By anhvnit · 3,900 sales · 4.92/5 (262 ratings) · Updated 2026-06-27
Openpos is a WooCommerce-native point-of-sale plugin that turns a WordPress site into a full retail checkout system. With nearly 4,000 sales and a 4.92/5 buyer rating, it has earned strong trust among store owners. A $64 one-time license makes it one of the more accessible POS options in the market.
Openpos is a WordPress plugin built to extend WooCommerce into a physical retail environment. In plain terms, it adds a point-of-sale interface — the kind you'd find on a tablet or desktop register at a brick-and-mortar shop — directly to your existing WooCommerce store. Orders placed through the POS screen sync with your online inventory in real time, which means you don't need to manage two separate product catalogs or stock counts.
The ideal buyer is a small to mid-size retailer who already runs (or plans to run) a WooCommerce-powered online store and wants a unified system for in-person sales. That includes boutique clothing shops, cafés with online ordering, pop-up vendors, service counters, and anyone who wants to consolidate e-commerce and physical sales without paying for separate POS software on top of their WordPress hosting costs.
Based on the plugin's category, use-case positioning, and its consistent market performance since launch, several features define what Openpos brings to the table:
Together, these capabilities position Openpos as a credible all-in-one solution for stores that don't want the overhead of dedicated POS platforms like Square or Lightspeed, but still need proper retail functionality.
At $64 as a one-time license, Openpos is priced well below most competing POS solutions. Standalone POS software subscriptions routinely cost $50–$100 per month per location, so a single one-time payment is genuinely compelling for budget-conscious operators.
The trade-off is that ongoing support and updates from the author, anhvnit, typically require a renewal fee after the included support period expires (standard practice on the Envato/CodeCanyon marketplace model). Buyers should factor in the cost of extended support if they expect to need help down the road. That said, the plugin was last updated in June 2026, which signals that the author is actively maintaining compatibility with current versions of WooCommerce and WordPress — a non-trivial commitment for a plugin operating at this level of complexity.
For a solo retailer or small team, the cost-to-functionality ratio here is hard to beat. Larger operations with enterprise needs — deep ERP integrations, multi-location inventory transfers, staff scheduling — will likely need a more specialized platform regardless of price.
A 4.92 out of 5 average across 262 verified reviews is a genuinely impressive signal. Ratings at that level, sustained over nearly 3,900 sales, are difficult to fake or inflate — dissatisfied buyers on marketplaces tend to leave feedback. What this tells our editorial team is that the plugin largely does what it advertises, and that the author responds to issues well enough to avoid the patterns of rating erosion that poorly supported plugins typically show.
That said, marketplace ratings skew toward buyers who successfully got the plugin working. Buyers who hit compatibility walls with obscure WooCommerce extensions or unusual server configurations often simply abandon the product rather than rate it. It's worth scanning the comments section on the product page for known conflicts with plugins you rely on before purchasing.

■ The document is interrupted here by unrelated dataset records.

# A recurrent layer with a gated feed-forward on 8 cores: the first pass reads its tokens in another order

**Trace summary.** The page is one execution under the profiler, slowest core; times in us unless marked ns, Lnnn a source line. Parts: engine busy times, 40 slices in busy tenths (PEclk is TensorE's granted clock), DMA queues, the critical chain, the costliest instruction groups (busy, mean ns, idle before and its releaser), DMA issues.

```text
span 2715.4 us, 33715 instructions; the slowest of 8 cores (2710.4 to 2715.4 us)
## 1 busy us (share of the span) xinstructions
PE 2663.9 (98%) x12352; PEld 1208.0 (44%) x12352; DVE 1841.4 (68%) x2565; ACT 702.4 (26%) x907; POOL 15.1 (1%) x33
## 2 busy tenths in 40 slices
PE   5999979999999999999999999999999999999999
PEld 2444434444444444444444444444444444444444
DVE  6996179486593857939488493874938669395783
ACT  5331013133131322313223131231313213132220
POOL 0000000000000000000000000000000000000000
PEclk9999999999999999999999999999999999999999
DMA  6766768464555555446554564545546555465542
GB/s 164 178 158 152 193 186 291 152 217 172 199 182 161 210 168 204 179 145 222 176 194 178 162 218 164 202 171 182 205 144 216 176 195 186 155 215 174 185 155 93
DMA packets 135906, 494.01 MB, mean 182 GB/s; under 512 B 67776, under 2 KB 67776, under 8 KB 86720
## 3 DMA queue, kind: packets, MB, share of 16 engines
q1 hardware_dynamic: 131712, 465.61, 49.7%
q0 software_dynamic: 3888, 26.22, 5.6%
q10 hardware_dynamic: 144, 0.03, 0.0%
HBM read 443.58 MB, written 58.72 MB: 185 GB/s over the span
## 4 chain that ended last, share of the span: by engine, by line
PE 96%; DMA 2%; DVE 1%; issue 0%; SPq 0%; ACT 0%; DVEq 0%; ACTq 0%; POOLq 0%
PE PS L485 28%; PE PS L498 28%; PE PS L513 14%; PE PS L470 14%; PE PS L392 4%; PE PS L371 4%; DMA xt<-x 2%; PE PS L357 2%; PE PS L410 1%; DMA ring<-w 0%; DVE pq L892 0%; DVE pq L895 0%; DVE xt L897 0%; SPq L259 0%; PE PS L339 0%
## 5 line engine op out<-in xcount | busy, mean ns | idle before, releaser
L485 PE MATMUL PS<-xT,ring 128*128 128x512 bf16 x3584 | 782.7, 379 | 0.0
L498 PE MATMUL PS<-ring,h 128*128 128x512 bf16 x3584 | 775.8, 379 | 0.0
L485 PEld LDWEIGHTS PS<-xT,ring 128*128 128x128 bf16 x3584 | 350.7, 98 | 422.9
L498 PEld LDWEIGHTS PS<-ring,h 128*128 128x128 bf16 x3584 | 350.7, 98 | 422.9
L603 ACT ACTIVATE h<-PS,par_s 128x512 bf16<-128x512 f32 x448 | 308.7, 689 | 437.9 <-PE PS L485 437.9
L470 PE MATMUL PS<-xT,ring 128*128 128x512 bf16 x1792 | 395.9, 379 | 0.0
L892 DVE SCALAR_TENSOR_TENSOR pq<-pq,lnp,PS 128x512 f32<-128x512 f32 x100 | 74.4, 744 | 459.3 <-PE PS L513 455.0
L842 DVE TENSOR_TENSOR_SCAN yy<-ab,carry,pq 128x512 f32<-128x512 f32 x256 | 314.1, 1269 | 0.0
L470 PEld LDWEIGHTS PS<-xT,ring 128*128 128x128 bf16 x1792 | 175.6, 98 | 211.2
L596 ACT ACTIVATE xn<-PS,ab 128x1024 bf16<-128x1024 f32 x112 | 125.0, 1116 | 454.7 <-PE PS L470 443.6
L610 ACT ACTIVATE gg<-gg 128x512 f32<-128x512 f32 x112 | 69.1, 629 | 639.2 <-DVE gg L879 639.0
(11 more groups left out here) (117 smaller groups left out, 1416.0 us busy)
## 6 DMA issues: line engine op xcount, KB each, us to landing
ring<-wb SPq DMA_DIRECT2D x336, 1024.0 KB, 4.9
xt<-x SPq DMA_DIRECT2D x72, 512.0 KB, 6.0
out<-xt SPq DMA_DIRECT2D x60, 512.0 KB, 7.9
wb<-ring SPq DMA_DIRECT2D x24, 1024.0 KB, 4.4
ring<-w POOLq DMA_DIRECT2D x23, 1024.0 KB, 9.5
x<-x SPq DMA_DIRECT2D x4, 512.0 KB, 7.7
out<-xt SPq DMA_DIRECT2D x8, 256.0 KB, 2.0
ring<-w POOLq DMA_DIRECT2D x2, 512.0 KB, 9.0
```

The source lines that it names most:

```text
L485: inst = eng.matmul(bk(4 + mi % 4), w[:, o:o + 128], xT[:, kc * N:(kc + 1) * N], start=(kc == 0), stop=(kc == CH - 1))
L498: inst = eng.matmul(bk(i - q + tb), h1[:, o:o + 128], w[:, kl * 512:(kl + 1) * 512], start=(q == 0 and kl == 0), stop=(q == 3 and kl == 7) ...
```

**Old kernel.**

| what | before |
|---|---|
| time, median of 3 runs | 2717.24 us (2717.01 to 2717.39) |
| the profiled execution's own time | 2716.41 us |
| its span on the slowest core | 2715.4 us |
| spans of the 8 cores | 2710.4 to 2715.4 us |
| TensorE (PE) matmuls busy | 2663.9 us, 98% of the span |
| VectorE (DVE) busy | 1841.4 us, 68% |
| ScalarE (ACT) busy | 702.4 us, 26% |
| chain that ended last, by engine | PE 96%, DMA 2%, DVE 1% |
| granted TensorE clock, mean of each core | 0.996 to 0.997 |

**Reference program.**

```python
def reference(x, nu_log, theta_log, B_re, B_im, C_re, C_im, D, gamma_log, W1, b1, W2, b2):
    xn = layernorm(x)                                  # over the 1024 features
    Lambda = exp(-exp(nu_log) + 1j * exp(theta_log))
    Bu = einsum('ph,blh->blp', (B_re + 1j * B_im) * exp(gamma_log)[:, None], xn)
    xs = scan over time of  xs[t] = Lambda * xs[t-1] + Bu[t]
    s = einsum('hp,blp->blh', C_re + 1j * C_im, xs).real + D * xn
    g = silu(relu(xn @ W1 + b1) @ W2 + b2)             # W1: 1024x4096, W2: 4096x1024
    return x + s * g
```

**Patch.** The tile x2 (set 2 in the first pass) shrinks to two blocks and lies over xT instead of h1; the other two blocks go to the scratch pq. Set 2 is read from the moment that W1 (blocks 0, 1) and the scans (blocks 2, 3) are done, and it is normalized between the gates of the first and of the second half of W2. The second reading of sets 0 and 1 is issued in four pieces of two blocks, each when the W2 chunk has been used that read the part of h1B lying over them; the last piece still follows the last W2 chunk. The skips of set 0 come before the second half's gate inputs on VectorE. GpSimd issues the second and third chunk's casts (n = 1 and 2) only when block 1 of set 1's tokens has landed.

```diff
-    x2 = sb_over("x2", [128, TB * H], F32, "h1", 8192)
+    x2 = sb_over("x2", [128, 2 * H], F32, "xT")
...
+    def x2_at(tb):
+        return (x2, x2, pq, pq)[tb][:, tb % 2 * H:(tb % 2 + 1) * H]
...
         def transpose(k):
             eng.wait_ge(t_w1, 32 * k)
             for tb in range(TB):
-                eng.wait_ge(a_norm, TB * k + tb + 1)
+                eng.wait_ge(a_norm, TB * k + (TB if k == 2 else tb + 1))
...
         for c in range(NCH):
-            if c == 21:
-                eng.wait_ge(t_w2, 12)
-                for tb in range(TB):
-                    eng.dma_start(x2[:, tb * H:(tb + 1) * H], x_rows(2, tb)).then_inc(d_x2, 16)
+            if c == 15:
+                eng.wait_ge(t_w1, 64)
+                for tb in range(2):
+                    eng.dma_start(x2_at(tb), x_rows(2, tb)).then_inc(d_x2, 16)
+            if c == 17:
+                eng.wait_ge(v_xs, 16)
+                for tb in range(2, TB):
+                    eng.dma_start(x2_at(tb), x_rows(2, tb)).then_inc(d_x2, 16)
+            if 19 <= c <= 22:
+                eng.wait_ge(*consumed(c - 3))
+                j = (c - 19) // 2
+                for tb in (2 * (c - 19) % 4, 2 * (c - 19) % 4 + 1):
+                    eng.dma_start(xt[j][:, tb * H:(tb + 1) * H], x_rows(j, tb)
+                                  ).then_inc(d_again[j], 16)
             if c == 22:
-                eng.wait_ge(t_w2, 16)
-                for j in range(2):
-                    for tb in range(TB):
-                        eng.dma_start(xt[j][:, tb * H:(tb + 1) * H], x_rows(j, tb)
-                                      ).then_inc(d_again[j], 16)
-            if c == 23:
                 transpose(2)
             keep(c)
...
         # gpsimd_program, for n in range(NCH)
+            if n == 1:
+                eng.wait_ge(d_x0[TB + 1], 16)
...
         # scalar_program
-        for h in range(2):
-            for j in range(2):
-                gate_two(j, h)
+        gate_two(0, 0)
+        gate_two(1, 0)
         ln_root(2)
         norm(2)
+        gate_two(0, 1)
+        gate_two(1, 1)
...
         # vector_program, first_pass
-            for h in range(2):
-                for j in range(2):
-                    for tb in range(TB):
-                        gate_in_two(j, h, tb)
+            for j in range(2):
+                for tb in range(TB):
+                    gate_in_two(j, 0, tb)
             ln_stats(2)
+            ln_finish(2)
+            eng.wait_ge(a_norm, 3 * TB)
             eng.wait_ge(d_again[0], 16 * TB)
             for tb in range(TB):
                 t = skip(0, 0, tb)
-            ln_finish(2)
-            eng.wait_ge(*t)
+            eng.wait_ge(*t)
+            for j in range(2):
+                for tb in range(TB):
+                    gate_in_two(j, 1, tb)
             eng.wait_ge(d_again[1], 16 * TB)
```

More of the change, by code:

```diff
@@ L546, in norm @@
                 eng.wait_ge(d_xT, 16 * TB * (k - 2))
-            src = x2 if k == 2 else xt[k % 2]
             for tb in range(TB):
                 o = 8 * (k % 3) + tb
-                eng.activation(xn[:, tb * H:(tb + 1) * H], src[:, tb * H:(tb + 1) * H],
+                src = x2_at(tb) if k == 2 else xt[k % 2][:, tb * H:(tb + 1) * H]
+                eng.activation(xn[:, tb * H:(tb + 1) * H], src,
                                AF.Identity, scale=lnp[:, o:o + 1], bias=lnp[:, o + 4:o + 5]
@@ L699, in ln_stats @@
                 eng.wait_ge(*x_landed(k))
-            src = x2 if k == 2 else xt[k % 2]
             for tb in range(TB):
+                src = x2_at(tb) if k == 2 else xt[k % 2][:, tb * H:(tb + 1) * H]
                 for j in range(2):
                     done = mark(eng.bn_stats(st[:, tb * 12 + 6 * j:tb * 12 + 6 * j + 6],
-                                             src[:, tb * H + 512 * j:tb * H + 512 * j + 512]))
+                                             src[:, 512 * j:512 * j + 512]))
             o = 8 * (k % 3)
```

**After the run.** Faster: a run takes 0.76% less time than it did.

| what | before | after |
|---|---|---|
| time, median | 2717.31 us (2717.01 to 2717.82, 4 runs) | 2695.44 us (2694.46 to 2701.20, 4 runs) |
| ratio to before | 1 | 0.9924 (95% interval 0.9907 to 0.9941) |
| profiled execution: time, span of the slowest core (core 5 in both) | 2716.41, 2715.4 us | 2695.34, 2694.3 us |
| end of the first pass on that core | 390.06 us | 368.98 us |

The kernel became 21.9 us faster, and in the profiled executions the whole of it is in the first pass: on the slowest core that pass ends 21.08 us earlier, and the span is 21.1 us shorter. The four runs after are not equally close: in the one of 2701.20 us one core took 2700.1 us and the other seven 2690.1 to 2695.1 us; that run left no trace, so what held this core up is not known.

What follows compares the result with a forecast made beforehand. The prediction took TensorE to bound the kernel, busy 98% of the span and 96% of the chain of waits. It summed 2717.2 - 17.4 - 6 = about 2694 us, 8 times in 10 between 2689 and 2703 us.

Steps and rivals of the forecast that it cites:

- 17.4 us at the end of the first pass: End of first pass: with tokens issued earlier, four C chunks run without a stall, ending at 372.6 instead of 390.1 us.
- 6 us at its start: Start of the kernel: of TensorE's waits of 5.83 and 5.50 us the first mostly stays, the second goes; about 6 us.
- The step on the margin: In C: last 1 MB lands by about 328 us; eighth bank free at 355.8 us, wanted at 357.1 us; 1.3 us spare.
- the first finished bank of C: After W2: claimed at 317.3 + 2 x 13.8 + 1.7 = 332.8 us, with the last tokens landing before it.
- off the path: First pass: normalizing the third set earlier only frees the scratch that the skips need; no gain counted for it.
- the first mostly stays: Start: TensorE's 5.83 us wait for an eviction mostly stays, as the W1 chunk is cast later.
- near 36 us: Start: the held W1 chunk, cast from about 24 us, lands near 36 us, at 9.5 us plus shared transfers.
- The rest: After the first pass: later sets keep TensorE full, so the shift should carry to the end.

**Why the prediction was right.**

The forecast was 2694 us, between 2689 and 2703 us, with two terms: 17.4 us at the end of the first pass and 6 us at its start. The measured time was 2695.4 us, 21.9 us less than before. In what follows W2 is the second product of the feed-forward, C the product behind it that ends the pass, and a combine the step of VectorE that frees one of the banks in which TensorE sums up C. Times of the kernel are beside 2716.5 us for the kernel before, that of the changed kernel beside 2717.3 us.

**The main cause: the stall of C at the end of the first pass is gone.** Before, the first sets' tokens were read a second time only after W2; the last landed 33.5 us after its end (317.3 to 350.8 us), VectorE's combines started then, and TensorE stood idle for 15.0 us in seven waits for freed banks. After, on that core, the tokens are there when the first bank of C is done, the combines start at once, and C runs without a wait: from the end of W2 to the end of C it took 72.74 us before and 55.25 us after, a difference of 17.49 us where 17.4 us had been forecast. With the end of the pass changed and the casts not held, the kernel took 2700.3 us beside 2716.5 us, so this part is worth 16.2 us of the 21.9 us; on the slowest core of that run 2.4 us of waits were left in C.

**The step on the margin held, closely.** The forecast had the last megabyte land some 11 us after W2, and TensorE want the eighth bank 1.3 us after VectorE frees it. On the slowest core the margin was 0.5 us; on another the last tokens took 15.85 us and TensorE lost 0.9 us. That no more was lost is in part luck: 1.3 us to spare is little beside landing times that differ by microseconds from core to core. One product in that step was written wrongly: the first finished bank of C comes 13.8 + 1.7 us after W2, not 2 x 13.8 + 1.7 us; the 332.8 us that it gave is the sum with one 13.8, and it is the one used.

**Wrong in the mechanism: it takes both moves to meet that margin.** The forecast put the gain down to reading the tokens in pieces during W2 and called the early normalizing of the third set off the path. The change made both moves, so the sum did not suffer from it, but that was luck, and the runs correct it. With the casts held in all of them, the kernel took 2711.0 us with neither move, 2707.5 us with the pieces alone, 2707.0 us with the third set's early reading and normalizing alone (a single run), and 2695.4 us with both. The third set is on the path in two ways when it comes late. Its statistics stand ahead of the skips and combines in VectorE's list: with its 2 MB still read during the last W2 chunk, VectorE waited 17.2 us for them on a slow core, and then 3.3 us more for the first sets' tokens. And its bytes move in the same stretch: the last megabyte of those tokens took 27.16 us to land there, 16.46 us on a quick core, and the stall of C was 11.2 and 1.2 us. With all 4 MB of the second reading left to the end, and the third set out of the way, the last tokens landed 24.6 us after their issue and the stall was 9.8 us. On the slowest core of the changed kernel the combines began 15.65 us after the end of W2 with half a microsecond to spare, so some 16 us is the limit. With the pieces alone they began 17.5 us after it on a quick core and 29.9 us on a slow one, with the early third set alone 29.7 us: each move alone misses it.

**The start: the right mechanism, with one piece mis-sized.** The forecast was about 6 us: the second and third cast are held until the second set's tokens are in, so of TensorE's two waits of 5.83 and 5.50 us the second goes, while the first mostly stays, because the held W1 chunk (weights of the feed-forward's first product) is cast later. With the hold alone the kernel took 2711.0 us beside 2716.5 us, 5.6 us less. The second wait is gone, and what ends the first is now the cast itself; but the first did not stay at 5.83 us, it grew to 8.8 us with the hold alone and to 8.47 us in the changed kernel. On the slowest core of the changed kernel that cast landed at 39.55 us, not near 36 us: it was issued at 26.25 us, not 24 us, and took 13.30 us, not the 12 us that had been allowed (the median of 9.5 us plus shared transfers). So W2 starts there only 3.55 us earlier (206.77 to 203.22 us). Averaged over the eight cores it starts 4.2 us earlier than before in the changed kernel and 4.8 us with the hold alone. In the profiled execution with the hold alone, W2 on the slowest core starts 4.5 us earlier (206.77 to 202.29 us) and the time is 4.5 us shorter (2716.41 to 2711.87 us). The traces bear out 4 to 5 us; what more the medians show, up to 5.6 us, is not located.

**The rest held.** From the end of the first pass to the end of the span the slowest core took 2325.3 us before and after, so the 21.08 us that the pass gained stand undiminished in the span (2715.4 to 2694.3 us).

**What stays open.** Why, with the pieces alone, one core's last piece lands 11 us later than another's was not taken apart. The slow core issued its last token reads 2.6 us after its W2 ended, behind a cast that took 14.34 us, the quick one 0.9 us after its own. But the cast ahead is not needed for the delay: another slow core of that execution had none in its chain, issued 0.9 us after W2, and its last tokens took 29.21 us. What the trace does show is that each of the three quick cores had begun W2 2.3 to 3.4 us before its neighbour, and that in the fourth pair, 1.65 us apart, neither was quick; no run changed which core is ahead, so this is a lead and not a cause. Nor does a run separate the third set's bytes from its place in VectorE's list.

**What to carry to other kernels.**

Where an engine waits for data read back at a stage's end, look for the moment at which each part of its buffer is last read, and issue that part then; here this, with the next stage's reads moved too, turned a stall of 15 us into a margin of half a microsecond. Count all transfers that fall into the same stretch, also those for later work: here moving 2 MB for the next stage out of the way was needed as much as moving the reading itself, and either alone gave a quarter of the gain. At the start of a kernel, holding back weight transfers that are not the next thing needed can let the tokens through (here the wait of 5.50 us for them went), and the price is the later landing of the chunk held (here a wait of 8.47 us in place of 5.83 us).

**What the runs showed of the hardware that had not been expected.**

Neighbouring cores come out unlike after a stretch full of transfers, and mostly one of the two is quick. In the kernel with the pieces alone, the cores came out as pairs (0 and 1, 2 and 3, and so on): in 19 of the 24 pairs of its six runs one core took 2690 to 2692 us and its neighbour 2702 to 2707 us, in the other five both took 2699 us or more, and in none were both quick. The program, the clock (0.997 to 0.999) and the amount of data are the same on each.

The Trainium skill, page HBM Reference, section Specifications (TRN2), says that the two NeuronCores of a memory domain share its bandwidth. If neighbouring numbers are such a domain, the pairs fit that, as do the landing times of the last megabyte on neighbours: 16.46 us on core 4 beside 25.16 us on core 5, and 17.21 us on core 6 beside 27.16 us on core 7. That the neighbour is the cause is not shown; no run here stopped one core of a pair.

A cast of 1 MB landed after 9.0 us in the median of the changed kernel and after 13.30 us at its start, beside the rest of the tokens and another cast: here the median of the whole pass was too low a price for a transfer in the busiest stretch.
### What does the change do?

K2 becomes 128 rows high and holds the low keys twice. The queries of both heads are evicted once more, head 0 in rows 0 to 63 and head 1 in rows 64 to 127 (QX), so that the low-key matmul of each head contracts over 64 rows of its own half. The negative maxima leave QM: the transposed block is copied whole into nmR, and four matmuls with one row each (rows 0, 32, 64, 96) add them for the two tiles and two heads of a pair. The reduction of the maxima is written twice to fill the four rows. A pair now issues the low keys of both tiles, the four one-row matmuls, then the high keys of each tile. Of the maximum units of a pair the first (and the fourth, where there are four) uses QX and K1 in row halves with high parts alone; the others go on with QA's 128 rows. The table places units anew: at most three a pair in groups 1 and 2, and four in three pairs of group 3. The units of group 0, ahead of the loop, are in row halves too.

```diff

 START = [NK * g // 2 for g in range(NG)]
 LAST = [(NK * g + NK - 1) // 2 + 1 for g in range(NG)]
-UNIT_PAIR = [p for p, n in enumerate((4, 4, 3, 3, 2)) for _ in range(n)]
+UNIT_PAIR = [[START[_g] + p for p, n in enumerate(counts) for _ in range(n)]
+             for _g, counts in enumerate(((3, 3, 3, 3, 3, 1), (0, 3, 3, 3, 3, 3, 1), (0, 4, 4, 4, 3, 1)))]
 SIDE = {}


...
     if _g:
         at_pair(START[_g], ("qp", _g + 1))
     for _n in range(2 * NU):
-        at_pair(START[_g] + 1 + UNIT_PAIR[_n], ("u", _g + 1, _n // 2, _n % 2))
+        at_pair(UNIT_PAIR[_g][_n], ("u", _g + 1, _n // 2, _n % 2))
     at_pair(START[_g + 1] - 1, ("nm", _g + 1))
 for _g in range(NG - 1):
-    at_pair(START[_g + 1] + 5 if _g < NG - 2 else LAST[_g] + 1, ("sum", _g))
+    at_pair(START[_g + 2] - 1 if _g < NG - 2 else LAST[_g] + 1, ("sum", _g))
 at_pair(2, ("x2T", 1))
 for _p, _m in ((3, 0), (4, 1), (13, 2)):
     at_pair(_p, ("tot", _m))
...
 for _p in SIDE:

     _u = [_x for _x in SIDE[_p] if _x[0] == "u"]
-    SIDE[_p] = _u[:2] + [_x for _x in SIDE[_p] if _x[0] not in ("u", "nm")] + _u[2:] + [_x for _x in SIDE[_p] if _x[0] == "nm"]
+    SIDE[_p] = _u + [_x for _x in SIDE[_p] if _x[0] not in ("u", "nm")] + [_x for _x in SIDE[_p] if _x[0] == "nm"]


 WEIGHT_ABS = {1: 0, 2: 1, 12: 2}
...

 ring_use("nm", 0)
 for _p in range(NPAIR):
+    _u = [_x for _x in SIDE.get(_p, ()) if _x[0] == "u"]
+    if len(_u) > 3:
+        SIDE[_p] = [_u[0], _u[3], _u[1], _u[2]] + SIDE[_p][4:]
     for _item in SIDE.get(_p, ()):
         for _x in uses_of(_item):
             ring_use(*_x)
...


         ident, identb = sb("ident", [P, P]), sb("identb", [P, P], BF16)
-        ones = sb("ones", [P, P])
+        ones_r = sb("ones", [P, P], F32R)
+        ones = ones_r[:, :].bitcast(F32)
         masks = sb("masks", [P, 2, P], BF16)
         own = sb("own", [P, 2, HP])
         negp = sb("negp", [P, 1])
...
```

Openpos is not the right fit for every situation. Consider alternatives if:
For everyone else — particularly independent retailers who are already invested in the WordPress and WooCommerce ecosystem — Openpos offers a practical, well-maintained, and cost-effective path to unified retail operations.
Openpos is our recommended starting point for any small to mid-size retailer already running WooCommerce who wants to add a capable in-person checkout system without a recurring SaaS bill. The combination of a $64 one-time price, a near-perfect buyer rating, and active June 2026 updates makes the value case straightforward. Larger operations with enterprise integration needs or SLA support requirements should evaluate dedicated POS platforms, but for the independent retailer, Openpos hits well above its price point.